What did the bicycle say to the fat kid? Nothing, bikes cant talk.

Yo mamma's so fat, she's self-concsious about her weight and is embarassed when people make fun of her weight which makes her escape to her only friend, food, which makes her even fatter, so she will never lose weight until society accepts her and is not so prejudice towards overweight people.

What do u call a gay dinosaur? Dinosaurs don't exist

What did the fireman say to the people in the burning house I'm going to use this water for my sprinkler rather than saving your lives. I might as well use this for something more significan, like my lawn.

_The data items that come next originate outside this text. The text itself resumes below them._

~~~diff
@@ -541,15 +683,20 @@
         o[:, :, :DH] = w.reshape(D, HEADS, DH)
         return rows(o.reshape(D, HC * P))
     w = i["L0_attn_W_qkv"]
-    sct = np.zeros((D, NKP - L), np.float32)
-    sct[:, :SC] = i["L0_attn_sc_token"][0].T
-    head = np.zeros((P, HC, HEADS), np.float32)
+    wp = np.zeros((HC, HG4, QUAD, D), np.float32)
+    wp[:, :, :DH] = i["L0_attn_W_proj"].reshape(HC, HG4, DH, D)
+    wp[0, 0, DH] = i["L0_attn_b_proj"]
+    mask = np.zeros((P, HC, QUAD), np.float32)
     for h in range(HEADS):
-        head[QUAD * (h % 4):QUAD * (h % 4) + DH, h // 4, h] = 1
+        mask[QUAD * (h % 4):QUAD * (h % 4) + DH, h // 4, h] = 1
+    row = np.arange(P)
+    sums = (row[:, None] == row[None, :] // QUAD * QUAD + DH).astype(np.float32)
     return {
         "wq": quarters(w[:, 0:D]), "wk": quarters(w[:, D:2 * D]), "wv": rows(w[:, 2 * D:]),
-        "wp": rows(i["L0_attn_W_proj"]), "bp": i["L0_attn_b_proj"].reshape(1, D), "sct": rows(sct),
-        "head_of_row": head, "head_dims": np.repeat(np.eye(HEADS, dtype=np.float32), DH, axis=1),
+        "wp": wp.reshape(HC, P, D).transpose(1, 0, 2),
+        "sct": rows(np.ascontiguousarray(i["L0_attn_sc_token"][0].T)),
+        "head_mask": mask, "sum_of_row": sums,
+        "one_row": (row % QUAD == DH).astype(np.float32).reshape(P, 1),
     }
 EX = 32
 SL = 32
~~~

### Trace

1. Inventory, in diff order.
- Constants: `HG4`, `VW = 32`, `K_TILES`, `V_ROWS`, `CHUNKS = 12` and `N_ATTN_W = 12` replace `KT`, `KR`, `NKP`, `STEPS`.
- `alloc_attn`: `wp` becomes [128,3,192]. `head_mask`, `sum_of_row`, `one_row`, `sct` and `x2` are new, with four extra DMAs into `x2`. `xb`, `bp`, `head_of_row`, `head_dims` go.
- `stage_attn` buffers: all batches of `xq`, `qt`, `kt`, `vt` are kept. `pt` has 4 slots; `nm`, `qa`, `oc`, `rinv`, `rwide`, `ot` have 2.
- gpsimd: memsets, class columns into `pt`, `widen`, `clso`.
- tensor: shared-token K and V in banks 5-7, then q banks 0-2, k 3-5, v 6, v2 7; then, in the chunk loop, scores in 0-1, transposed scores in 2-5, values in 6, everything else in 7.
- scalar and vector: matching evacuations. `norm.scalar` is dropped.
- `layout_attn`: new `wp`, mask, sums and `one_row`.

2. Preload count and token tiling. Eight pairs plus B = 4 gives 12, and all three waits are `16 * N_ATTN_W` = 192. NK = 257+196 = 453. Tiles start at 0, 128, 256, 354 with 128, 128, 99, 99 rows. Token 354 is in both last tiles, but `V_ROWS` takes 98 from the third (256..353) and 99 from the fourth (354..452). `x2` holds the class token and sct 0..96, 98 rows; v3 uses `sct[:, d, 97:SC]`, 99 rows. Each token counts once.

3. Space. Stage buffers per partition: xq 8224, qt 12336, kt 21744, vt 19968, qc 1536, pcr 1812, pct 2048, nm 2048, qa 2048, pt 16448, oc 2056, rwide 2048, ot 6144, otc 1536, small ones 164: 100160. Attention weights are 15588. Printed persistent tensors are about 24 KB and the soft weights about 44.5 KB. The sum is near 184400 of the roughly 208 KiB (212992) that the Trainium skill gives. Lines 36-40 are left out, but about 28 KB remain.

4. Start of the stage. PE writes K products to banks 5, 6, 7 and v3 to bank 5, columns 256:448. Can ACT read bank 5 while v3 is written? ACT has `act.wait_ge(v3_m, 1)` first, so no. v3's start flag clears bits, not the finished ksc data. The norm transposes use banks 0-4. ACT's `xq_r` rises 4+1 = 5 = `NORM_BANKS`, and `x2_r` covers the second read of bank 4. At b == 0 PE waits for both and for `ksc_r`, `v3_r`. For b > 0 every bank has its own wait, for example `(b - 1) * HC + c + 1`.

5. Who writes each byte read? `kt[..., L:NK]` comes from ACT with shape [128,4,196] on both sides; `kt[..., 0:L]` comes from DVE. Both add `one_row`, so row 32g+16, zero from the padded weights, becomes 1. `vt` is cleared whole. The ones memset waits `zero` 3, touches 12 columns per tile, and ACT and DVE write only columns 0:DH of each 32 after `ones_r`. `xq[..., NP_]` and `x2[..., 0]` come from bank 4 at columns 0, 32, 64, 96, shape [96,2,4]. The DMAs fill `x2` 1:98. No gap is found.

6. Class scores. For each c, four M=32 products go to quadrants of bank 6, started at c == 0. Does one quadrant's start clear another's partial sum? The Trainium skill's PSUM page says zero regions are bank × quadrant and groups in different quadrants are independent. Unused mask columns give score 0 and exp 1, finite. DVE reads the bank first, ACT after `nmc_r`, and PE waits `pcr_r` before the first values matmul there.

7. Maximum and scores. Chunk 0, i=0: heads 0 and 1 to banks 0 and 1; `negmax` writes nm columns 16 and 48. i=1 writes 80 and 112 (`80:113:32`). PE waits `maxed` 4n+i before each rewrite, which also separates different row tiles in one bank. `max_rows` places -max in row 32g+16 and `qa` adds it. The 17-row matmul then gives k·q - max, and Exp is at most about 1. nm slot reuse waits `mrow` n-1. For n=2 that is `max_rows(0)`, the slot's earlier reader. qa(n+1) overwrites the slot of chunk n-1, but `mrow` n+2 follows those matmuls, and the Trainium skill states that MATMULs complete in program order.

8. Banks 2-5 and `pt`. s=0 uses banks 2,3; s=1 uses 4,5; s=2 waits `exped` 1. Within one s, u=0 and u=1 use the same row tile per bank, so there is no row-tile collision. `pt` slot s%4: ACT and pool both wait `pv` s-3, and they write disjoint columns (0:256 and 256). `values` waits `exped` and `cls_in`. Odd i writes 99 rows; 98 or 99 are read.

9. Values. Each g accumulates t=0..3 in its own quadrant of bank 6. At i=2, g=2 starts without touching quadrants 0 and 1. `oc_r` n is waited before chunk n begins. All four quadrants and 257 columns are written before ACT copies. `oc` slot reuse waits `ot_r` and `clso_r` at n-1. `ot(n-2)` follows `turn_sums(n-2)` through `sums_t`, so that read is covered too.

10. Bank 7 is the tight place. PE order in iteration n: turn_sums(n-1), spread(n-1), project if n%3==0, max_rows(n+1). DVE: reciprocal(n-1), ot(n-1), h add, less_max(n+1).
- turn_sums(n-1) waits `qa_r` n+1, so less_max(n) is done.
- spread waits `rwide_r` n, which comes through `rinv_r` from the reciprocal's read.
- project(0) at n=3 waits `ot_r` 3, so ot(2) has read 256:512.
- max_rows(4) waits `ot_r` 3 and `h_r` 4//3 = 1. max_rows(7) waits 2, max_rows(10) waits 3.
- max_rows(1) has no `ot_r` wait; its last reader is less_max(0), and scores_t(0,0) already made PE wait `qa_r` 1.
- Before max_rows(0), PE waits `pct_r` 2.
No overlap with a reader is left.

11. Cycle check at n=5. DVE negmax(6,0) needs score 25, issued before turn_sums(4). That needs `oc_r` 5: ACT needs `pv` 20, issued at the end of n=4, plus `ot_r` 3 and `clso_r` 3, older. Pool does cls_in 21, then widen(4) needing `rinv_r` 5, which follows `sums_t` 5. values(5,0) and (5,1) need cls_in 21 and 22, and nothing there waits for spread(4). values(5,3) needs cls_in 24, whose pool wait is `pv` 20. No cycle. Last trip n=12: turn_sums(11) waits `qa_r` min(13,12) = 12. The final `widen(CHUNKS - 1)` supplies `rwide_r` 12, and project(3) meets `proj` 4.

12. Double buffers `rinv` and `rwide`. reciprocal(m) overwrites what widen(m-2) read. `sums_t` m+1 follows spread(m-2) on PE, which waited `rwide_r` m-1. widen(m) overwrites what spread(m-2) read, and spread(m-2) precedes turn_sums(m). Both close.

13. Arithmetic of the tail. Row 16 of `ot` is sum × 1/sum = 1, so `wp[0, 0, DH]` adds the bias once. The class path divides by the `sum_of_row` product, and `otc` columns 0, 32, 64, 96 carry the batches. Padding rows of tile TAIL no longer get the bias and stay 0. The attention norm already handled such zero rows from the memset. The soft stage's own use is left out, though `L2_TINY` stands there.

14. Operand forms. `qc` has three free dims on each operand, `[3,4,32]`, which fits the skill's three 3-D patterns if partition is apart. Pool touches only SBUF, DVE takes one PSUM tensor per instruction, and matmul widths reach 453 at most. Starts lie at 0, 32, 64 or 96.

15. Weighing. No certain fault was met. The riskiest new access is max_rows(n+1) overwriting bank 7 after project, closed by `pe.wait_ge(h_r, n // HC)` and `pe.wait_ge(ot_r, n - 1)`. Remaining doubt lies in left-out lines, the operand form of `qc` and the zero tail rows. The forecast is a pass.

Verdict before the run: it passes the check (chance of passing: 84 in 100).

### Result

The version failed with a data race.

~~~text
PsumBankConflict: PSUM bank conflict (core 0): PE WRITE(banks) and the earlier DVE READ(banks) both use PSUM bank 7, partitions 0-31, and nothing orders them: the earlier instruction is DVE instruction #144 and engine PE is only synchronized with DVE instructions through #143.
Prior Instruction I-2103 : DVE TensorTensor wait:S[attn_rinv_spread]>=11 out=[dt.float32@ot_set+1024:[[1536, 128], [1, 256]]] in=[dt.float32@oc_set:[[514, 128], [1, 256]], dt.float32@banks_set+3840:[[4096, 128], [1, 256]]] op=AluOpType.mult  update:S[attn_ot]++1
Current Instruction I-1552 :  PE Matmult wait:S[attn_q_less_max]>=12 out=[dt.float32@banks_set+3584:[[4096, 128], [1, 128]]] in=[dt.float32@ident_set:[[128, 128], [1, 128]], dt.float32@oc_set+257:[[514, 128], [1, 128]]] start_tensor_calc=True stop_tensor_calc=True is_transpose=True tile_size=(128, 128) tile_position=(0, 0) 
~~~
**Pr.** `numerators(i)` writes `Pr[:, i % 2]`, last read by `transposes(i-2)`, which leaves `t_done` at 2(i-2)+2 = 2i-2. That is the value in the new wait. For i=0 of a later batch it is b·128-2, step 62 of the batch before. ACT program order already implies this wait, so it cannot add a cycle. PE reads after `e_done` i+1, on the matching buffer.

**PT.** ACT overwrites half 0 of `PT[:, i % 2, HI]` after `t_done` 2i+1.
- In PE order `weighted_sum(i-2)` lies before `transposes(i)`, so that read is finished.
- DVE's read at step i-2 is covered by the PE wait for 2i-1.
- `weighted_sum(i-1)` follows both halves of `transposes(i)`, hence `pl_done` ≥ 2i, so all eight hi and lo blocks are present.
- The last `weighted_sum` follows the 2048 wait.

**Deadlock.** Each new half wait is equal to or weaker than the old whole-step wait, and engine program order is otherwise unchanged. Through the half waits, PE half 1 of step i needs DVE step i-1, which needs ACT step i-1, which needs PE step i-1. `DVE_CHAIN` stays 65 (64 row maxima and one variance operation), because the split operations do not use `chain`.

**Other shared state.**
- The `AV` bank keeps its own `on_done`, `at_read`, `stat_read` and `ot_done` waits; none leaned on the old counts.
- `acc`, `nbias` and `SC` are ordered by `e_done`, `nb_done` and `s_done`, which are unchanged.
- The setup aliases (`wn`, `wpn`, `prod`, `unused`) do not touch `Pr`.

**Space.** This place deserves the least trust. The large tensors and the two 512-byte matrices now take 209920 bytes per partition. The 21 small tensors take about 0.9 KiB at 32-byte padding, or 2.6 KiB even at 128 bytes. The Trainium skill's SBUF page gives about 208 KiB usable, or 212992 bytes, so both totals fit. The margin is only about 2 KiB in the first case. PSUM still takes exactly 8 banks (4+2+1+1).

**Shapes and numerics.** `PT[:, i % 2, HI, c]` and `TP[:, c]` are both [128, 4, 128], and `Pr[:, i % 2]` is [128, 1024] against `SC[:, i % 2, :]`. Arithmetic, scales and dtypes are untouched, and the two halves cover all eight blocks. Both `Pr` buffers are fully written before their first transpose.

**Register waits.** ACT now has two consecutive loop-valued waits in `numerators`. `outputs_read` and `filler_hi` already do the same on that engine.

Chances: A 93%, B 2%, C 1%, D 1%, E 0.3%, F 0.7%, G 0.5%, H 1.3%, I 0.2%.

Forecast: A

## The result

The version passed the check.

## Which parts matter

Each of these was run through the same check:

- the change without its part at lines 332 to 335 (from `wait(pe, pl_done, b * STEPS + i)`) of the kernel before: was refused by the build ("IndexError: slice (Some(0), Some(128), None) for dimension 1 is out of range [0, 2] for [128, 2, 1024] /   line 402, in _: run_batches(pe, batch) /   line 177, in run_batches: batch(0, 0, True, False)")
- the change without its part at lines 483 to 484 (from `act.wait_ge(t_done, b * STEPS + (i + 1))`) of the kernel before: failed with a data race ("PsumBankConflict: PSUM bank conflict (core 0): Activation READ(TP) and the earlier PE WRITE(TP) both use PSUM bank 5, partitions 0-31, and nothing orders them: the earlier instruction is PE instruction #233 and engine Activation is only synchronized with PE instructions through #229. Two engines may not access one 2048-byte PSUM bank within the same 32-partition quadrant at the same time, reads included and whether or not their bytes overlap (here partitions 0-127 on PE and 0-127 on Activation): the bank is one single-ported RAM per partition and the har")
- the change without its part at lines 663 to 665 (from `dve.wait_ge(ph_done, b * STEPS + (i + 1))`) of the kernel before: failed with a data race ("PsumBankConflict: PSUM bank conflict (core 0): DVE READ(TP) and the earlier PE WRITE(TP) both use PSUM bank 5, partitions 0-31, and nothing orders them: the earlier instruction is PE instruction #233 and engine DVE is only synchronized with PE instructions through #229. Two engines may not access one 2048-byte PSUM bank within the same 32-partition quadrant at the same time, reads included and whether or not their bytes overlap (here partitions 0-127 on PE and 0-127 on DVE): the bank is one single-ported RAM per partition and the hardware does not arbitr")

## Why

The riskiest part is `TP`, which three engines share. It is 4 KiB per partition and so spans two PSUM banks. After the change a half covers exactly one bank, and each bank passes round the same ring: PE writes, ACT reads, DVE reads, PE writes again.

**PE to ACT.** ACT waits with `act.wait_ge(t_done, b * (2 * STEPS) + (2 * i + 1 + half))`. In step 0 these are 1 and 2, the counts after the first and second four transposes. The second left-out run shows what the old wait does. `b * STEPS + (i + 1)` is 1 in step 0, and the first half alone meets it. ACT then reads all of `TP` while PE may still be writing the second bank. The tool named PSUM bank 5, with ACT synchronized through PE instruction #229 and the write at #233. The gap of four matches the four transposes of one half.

So once upon a midnight dreery.... In a galaxy far far away that takes place in the past but resembles a technologically advanced future, an evil sith overlord took an innocent Jedi knight and turned him in a cybernetic killing machine. In the end, he dies

What is black and white and red all over? Black people in a blender. I lied about the white

Roses are red, That much is true, but Violet are purple, not ****ing blue

What is worse than you commiting suicide? the many years of mourning and threapy your loved ones may have to go though

what did the pregnant women get? A miscarriage

Hey, I just met you, And this is crazy. But I have Alzheimer's... Hey, I just met you...

What do a purple grape and an elephant have in common? They are both purple, except for the elephant.

How do you stop a black man from bleeding? You give him a bandaid. What if he keeps crying? Tell him to stop. What if he cries more? Buy him an ostrich.

What's funny about 9/11? Nothing.

whats worse than 4 dead monkeys? everything! dead monkeys are awesome

In the middle of a long flight from Heathrow to Chicago O'Hare, the passengers of a 747 watched the engines all suddenly flame out. "Now, folks," the captain said over the PA as the plane plummeted to the earth, "I want it on record that I said it in plain English: a 747 can't fly from Heathrow to Chicago without refueling." No one bothered writing it down.

How do you make a plumer sad? You kill his children.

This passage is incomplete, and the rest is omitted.